The PRWeek General Election Panel: Highs and lows of the first week

Our PRWeek General Election Panel draws together some of the best public affairs practitioners in the industry, from both sides of the political divide, to dissect the campaign as it unfolds between now and 8 June.

What did our panel think were the highs and lows of the first week?
What did our panel think were the highs and lows of the first week?
On the first working day after the Easter holidays Prime Minister Theresa May fired the starting pistol on a seven-week campaign, counting down to a snap General Election on 8 June.

The announcement surprised fellow politicians, not to mention the electorate, given that May repeatedly said she would not call a General Election until the Fixed-term Parliaments Act demanded one in 2020.

But whether one considers this a cynical attempt by May to take advantage of favourable polls or a sensible measure designed to strengthen the Government’s hand during Brexit negotiations, the game is now on.

Our General Election Panel will assess the campaign highs and lows, the tops and flops, each week until polling day.

Jo-ann Robertson
Jo-ann Robertson

Jo-ann Robertson, partner and deputy chief executive, Ketchum London
"Well, what a political coup Theresa May pulled off last week. It’s been a long time since a significant political announcement has been kept secret. The General Election news startled the political establishment and has meant there have been more stumbles than breakthrough stars in the first week - although Tony Blair’s article in the Guardian, about using Brexit against the Tories, was spot on and a real highlight for me. And the fact that May has hired Jim Messina and Craig Elder should make the Labour campaign team shudder.

"As for mishaps, Dawn Butler’s interview on the Today Programme was a car crash from beginning to end and sums up why Labour is going to be annihilated. Paul Nuttall hiding from reporters in a cupboard was nothing short of bizarre and Tim Farron tying himself in knots over gay sex was an abysmal own goal. But most interesting is the realisation by some political players that the political game has changed. Voters no longer see the choice as being between about left and right, it is about nationalism versus internationalism.

"Having voted Labour all my life, the past seven days have been excruciating and the next six weeks will be death by a thousand cuts."

Stuart Thomson
Stuart Thomson

Stuart Thomson, head of public affairs at Bircham Dyson Bell
"The Conservatives so far believe that staying quiet is their most effective campaigning tactic. Their silence will allow Labour’s internal divisions to show themselves and Corbyn did not disappoint on Trident, where his policy appeared different from that of his party.

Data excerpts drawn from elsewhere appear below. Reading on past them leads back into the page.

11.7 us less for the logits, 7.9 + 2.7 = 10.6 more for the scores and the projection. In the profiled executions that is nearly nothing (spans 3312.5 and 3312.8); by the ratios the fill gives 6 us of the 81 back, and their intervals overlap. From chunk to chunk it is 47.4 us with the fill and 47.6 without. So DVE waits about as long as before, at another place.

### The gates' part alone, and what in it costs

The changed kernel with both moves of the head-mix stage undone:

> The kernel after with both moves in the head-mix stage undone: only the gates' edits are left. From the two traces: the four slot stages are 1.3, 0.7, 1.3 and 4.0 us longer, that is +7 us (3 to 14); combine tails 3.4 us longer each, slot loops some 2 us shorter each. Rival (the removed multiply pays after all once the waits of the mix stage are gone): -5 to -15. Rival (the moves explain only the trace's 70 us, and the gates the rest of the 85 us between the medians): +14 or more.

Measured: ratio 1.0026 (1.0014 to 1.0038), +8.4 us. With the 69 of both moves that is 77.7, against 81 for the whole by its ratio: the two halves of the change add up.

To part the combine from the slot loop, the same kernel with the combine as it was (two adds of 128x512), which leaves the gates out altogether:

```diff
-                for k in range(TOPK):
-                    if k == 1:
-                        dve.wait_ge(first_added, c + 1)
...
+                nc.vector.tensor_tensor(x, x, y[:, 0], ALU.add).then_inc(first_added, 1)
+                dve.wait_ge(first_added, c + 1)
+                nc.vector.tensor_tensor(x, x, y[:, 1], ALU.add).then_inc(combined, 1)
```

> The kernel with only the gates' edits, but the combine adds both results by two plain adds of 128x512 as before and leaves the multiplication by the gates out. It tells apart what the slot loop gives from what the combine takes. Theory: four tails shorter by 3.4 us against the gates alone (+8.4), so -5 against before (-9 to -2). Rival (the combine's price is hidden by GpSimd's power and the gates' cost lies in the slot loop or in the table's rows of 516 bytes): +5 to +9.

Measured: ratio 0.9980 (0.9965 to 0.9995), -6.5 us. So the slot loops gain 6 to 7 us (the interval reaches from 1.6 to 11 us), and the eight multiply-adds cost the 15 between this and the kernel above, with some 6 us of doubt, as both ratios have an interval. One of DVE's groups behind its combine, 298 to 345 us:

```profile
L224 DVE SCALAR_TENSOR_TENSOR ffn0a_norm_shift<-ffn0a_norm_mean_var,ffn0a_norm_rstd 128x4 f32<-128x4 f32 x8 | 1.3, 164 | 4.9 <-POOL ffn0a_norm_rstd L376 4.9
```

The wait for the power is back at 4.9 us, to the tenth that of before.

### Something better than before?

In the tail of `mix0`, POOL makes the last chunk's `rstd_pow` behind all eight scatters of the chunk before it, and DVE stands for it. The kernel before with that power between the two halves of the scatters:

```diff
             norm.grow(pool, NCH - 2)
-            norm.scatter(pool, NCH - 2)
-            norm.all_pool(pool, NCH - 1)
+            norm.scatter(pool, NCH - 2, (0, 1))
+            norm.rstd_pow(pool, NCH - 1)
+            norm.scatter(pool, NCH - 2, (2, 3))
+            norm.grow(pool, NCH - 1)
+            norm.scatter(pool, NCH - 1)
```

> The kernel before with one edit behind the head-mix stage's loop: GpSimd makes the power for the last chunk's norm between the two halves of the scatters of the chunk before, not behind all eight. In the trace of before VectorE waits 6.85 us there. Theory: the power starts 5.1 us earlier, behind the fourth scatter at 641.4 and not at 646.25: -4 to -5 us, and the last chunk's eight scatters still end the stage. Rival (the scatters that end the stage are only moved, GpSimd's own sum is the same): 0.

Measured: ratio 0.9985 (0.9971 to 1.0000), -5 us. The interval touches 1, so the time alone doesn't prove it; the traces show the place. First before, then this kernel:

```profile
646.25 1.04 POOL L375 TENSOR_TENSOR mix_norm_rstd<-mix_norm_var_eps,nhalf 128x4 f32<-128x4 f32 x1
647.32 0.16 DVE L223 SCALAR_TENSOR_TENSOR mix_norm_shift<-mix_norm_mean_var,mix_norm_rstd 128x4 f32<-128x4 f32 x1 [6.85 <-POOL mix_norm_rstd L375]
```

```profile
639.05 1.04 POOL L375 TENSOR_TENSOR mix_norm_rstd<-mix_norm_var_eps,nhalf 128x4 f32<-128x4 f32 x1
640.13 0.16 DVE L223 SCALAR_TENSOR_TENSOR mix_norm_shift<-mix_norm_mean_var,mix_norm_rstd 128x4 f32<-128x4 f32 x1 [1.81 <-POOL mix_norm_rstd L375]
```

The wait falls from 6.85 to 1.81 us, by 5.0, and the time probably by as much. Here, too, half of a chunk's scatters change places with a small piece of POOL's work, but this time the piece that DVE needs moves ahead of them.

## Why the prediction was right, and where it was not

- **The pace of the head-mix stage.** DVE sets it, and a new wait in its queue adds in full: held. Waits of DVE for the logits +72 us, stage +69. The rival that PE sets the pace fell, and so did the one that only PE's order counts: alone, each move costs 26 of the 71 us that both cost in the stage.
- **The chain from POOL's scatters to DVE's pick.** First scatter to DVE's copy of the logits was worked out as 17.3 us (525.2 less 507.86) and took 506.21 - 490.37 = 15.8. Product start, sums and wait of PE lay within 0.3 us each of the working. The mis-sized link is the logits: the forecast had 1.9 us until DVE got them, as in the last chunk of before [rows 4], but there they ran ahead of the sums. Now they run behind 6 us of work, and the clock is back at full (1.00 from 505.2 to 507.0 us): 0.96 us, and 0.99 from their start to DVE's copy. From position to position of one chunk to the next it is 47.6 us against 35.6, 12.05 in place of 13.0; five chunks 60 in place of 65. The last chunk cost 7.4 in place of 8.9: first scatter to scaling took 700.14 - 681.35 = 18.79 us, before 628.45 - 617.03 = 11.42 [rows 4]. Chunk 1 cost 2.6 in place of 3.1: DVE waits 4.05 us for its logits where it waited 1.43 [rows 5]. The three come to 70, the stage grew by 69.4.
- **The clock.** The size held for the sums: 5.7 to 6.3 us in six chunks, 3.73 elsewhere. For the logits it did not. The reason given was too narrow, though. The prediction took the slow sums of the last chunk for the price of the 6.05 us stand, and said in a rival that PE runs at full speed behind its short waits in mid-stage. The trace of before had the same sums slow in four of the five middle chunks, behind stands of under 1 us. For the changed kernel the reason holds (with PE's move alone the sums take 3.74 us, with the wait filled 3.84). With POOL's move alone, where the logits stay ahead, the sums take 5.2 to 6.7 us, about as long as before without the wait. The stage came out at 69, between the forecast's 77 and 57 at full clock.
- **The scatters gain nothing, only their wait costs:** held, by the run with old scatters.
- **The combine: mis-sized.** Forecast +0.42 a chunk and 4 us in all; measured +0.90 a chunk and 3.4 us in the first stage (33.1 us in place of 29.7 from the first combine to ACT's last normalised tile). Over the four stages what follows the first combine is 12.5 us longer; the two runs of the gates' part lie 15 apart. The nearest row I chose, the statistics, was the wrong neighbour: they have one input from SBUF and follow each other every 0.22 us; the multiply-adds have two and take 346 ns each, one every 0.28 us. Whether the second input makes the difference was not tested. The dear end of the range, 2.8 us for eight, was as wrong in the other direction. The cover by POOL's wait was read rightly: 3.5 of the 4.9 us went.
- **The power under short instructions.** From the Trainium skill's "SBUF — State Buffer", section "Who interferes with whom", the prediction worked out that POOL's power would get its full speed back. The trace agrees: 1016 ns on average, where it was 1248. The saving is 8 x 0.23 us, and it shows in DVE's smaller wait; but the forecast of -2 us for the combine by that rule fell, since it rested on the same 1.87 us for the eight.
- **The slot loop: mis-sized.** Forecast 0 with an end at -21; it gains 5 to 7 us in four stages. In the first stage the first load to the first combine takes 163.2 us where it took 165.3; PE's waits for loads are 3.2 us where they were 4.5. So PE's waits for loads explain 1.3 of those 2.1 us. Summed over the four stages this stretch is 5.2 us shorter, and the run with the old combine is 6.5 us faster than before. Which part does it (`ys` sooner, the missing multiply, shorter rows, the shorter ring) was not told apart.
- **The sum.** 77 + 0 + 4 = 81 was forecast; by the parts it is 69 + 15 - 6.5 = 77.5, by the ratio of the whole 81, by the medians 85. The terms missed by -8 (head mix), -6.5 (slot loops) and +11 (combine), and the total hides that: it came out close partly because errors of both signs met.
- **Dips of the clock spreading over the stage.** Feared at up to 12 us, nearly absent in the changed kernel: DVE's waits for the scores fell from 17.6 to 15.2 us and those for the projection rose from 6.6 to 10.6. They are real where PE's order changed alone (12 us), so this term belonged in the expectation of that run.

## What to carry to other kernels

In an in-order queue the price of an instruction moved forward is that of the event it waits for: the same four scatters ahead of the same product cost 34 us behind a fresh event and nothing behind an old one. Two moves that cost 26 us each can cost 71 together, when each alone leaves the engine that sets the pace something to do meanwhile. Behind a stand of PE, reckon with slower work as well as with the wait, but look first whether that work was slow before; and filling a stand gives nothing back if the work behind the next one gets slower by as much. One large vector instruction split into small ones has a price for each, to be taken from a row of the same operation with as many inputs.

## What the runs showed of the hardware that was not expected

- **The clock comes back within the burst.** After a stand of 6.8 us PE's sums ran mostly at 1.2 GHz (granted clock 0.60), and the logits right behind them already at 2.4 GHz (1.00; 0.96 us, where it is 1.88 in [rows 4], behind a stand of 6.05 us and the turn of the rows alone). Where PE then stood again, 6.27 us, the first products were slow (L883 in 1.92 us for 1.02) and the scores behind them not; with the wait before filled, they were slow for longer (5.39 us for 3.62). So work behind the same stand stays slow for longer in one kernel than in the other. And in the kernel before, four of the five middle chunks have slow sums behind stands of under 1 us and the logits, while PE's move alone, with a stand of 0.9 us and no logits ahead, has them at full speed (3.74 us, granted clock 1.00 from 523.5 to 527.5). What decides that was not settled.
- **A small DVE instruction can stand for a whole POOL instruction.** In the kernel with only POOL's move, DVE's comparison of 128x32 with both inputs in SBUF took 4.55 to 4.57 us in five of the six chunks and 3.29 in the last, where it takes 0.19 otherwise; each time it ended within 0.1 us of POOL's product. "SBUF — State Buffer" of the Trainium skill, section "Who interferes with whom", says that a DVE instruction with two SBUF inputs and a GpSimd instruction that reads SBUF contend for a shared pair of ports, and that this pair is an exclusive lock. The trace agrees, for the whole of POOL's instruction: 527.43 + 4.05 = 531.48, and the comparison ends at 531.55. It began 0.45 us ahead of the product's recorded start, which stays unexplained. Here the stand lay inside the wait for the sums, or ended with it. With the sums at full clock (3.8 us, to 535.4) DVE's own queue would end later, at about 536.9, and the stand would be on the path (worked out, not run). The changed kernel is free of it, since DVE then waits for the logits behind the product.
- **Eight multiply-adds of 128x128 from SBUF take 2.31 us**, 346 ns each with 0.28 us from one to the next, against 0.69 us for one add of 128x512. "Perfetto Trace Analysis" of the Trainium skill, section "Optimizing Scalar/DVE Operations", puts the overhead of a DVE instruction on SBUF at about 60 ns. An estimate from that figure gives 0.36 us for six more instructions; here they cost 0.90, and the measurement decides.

"Keir Starmer’s speech on Brexit, though, showed a determination by the party to take the fight to the Conservatives. By making Brexit the priority at the start of the election, Labour hopes to be able to then open up the space to talk about its priorities of the NHS and education. But where the Conservative position is clear, Labour’s is nuanced. This may reflect the reality of EU negotiations, but is more difficult to communicate.
"The Lib Dems' big hope is the offer another EU referendum. They may, however, struggle to get past Tim Farron’s distinctly illiberal stance on homosexuality. Rising memberships may make for good headlines, but they are no substitute for credibility with the wider electorate. Both Labour and the Lib Dems have still to address this.

"This has been a gentle week, something to whet the appetite. The electorate has, apparently, been calling for real dividing lines between the parties. The 2017 election will offer stark choices."

Mark Gallagher
Mark Gallagher

Mark Gallagher, founder of Pagefield 
"We Tories are not especially good at election campaigns. There have been a few exceptions: 1979, 1992, and – arguably – 2005, when Michael Howard and his team saved the Conservative Party from oblivion. But broadly speaking, we’re better at government than we are at elections. And I don’t expect it to be much different this time around. With a bit of luck and a lot of planning, I am confident that we will win (and potentially win big) but don’t expect much in the way of bangs and whistles.

"What we’re relying on this time around is the very straightforward question: who governs Britain? With the supplementary question: who will deliver the best deal from the Brexit negotiations? On both counts, our diligent head girl beats all of the opposition leaders hands down.

"So our job is to keep voters focused on these two questions, avoid any major banana skins and take absolutely no risks. No televised leadership debates; no eye-catching but potentially risky policy initiatives; no surprises of any kind. I know it’s boring for us comms professionals – and journalists - but sometimes boring is right. On that measure, team Tory have got off to a great start. As reflected in the polls."

Michelle DiLeo
Michelle DiLeo

Michelle DiLeo, head of public affairs, FleishmanHillard Fishburn
"The first week of the campaign couldn't have got off to a worse start for Labour. Jeremy Corbyn's interview on Marr was a gift to the Tories, providing all the ammo required to position this election as one where a key question is 'who do you trust to keep Britain safe?'. According to polls, voters seem to have made their minds up already.

"If the Tory surges in Wales and Scotland hold up through the campaign, far from Brexit being the end of the Union, it could turn out to be its saviour. As all the Parties scramble this week to get their machinery, teams and candidates in place, the real challenge for the Tories is to persuade voters the election is not a foregone conclusion.